Early Warning initially developed a working version of the NASA biosensor calibrated to detect the bacteria strain E. coli O157:H7, known to cause acute gastrointestinal illness. It also detects indicator E. coli, commonly used in water testing. In the process, the company worked out a method for placing multiple sensors on a single wafer, allowing for mass production and cost-effective testing. In April, at the 2009 American Water Works Association “Water Security Congress,” Early Warning launched its commercial Biohazard Water Analyzer, which builds upon the licensed NASA biosensor and can be configured to test for a suite of waterborne pathogens including E. coli, Cryptosporidium, Giardia, and other bacteria, viruses, and parasitic protozoa. The analyzer uses a biomolecule concentrator—an Early Warning invention—to reduce a 10-liter water sample to 1 milliliter in about 45 minutes. The concentrated sample is then processed and fed to the biosensor. The entire process takes about 2 hours, a drastic improvement over typical laboratory-based water sampling, which can take several days to a week. The sensor operates in the field via a wired or wireless network and without the need for a laboratory or technicians, allowing for rapid, on-the-fly detection and treatment of potentially dangerous organic contaminants.

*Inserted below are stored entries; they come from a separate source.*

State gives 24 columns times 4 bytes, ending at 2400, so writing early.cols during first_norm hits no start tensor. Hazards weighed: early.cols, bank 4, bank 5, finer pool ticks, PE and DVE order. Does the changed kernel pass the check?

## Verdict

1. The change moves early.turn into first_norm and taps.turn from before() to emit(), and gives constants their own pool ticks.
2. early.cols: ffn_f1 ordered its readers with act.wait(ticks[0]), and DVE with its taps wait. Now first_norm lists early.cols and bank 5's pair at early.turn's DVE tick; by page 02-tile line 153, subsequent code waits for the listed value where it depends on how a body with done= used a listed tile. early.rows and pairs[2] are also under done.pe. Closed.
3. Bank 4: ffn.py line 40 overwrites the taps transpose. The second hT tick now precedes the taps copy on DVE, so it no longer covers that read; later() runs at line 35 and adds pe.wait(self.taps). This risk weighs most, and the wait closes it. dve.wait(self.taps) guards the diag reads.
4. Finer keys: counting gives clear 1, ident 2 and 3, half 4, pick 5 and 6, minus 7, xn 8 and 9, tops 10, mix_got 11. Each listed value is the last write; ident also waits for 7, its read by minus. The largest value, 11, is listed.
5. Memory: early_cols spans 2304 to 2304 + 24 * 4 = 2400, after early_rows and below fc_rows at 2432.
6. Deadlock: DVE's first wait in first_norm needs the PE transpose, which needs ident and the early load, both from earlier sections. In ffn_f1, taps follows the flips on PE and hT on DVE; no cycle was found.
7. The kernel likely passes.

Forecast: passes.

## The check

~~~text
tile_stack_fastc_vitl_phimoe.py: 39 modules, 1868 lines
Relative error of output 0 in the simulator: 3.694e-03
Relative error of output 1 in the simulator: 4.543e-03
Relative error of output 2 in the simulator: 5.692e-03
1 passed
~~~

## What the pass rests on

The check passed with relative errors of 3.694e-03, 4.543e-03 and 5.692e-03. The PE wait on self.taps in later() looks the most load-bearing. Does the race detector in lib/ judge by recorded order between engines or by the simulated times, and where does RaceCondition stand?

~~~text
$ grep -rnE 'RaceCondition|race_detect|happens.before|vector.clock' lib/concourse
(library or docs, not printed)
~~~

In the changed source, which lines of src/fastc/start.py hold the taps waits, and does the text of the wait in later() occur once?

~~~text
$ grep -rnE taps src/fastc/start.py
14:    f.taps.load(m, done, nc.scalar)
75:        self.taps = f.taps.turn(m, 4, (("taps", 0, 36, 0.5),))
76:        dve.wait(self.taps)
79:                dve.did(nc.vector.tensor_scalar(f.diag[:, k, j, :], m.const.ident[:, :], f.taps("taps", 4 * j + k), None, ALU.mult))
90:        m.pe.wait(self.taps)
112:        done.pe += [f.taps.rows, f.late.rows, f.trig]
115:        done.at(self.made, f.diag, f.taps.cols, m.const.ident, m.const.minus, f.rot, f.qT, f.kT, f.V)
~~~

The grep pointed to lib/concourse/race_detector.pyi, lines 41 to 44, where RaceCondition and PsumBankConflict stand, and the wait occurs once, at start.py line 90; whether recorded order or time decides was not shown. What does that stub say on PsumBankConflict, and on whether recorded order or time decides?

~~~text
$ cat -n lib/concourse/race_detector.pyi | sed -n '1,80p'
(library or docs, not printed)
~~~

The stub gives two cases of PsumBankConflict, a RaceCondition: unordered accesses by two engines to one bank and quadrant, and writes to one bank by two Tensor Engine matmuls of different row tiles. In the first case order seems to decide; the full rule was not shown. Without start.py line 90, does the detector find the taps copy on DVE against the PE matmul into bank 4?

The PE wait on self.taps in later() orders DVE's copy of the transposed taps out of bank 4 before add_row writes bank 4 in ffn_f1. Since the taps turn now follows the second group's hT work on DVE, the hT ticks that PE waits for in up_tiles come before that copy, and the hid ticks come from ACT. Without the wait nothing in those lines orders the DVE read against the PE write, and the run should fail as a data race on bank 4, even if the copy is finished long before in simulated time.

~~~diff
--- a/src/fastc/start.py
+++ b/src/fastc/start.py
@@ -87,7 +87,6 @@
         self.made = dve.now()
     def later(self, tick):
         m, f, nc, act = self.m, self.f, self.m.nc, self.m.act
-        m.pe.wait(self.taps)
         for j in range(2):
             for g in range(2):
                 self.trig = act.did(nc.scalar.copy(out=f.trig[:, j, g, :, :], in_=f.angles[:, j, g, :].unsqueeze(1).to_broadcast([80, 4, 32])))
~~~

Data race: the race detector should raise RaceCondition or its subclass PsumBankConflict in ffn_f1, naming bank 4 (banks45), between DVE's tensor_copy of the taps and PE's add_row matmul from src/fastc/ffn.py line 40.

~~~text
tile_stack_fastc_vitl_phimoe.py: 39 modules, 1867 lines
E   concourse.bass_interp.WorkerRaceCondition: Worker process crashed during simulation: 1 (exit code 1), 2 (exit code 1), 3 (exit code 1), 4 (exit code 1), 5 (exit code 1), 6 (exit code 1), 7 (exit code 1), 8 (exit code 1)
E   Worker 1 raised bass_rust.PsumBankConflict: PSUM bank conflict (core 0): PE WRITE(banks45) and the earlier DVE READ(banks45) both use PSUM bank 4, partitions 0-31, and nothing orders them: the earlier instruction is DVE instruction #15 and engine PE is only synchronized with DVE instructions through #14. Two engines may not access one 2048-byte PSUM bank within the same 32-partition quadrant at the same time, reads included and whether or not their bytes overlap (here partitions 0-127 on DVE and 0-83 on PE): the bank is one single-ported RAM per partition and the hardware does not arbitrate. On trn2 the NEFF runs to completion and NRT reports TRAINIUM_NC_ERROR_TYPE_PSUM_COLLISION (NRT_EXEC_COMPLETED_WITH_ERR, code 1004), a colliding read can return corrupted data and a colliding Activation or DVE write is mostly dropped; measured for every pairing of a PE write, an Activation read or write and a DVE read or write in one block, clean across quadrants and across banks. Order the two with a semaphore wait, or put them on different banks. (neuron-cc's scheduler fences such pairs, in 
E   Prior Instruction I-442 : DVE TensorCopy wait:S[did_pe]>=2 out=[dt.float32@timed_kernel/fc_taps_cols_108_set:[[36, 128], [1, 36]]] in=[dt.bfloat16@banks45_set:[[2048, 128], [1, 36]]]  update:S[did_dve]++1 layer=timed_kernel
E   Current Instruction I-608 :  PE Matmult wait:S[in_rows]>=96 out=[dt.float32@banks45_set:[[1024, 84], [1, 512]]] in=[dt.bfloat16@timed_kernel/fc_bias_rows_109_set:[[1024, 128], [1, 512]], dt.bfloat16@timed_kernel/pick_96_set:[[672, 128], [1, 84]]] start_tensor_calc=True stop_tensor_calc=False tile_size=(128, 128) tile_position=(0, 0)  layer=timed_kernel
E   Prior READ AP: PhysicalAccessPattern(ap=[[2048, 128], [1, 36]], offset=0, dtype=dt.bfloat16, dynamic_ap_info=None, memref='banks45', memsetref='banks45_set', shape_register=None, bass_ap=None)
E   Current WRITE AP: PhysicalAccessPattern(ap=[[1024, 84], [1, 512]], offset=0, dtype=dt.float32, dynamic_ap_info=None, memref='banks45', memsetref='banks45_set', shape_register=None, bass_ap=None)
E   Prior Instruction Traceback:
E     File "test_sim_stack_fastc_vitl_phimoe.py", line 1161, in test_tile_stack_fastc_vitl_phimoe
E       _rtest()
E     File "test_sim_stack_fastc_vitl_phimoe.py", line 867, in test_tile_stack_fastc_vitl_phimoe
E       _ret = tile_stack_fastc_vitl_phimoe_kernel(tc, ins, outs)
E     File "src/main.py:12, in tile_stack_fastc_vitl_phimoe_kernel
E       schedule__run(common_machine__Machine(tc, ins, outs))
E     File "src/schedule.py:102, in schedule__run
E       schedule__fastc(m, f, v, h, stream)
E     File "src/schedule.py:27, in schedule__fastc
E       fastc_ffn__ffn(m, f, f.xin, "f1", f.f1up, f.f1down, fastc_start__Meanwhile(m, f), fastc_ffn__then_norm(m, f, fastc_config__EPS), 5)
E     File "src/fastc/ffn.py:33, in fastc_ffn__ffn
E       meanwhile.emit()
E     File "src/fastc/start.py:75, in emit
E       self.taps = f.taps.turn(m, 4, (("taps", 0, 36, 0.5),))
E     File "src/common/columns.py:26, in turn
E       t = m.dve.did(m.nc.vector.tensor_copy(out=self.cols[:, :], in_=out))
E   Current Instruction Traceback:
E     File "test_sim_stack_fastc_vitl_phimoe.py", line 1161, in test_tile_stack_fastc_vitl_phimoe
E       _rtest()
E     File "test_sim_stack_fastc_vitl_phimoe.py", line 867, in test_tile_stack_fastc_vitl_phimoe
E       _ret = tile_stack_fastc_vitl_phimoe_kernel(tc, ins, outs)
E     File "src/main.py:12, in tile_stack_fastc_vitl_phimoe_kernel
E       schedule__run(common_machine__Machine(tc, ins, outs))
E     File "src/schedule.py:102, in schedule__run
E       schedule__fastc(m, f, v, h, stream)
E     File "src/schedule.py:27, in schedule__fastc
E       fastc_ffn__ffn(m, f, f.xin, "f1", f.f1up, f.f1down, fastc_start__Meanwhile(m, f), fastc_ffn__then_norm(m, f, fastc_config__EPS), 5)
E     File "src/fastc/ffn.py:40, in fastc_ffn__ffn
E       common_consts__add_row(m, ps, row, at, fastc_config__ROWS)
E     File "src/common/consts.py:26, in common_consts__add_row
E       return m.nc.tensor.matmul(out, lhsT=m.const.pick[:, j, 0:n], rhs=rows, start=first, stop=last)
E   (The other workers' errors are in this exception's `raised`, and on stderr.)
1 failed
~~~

The sensor is incredibly sensitive and specific to the type of pathogen it is calibrated to detect in the water. Instead of just detecting coliforms in the water that may or may not indicate the presence of pathogens, one will know if there are infectious strains of Salmonella, E. coli, or Giardia that could sicken or even kill vulnerable people if consumed.(Coliform bacteria levels typically indicate water and food sanitation quality.)

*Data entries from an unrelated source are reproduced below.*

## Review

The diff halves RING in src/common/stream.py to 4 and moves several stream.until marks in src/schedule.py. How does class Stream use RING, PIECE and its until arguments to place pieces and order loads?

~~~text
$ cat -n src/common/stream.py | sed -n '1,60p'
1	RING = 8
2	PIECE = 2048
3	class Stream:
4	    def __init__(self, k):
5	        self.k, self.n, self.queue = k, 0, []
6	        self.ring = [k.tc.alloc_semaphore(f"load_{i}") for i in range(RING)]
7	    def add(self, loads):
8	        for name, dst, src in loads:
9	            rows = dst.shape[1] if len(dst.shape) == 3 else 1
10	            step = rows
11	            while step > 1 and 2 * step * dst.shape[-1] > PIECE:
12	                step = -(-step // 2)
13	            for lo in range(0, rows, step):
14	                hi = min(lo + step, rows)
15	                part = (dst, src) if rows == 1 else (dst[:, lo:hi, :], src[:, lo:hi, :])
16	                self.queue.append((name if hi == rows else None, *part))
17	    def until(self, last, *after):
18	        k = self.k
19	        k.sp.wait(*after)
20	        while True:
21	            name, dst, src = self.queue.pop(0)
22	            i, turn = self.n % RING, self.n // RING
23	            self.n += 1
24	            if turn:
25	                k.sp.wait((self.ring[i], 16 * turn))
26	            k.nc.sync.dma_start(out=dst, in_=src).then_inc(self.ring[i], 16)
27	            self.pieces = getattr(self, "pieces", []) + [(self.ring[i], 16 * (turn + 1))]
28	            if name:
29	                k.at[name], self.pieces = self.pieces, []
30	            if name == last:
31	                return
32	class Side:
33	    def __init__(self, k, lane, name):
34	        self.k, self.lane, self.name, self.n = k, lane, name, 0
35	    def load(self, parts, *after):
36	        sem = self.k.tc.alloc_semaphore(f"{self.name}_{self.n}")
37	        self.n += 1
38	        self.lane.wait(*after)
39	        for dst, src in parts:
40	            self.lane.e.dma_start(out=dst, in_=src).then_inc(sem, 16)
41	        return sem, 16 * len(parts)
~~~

The water analyzer has multiple applications, notes Gordon. Early Warning’s system can monitor recreational water quality at beaches and lakes, which can be contaminated by animal feces, farming activities, and infectious pathogens in human waste. Agricultural companies may use the analyzer to test feed water for cattle, and food and beverage companies may employ the sensor to ensure the purity of water used in their products. Health care organizations have expressed interest in using the analyzer to test water from showers and other potential sources of pathogens like Legionella, which causes the flu-like Legionnaires’ disease.

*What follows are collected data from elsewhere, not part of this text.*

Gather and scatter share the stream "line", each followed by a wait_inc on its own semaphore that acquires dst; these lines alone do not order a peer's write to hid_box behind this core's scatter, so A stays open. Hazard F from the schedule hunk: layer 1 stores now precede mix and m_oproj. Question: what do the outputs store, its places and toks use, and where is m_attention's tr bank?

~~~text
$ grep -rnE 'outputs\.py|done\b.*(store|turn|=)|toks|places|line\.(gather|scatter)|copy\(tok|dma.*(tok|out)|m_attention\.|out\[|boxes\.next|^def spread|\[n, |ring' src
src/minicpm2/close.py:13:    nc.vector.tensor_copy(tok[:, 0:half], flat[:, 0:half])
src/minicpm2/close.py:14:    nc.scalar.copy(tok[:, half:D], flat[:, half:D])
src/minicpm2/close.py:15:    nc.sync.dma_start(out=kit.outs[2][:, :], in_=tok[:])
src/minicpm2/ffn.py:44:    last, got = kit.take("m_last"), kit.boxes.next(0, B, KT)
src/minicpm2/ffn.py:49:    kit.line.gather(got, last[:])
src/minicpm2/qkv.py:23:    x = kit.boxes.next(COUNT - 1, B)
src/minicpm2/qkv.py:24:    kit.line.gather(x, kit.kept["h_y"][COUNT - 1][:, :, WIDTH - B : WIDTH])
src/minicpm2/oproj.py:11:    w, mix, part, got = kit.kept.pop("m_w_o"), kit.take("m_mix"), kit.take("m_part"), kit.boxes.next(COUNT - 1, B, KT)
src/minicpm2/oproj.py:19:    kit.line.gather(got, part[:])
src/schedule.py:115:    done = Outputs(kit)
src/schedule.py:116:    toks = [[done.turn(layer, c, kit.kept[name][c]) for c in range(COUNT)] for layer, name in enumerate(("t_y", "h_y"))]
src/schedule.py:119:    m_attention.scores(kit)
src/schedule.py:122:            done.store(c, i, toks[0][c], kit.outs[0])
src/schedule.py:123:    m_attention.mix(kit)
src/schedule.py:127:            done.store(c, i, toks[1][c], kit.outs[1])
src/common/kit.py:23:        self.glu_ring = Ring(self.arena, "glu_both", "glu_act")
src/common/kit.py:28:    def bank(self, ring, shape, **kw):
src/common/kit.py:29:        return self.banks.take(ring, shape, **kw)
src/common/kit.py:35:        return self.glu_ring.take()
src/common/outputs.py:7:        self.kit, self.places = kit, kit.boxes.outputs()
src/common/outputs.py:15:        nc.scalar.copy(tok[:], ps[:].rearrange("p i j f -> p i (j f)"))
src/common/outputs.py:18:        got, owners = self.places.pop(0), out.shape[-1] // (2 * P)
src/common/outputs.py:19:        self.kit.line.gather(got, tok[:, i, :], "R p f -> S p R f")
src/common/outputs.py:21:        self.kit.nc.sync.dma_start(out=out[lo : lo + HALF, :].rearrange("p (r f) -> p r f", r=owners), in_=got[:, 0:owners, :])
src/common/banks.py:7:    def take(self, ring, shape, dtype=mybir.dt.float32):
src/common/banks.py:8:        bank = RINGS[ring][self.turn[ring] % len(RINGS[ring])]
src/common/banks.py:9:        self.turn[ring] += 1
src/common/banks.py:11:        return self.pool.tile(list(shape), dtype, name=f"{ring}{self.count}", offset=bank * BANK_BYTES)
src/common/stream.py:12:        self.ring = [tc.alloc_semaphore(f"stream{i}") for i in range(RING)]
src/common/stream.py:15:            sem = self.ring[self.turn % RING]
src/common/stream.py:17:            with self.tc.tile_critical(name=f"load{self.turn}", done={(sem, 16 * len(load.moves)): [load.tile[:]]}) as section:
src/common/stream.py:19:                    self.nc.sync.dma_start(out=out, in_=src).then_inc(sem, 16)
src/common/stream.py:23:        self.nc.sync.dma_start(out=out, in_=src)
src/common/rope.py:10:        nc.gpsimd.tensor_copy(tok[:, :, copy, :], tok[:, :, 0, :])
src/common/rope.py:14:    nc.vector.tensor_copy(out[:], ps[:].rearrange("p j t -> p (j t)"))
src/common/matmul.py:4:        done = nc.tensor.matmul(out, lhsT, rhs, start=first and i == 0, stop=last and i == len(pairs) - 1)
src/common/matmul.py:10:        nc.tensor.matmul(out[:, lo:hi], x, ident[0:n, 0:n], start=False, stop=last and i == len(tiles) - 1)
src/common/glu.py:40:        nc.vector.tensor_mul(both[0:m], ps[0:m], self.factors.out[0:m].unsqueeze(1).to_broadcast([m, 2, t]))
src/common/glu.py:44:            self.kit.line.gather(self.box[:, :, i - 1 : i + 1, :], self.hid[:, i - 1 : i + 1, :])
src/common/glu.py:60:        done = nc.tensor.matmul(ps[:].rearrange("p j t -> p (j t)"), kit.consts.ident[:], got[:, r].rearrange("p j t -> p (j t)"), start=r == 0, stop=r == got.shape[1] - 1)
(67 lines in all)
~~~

Early Warning and Kansas State University, in Manhattan, Kansas, are collaborating on sensor enhancements such as improving the safety of imported produce. Since the skins of fruits and vegetables are potential sites of dangerous pathogens, inspectors could collect water sprayed on the produce and, using the analyzer, know within a few hours whether a particular shipment is contaminated. Last year, Kansas State was selected as the home for the U.S. Department of Homeland Security’s new National Bio and Agro-Defense Facility, which could also benefit Early Warning.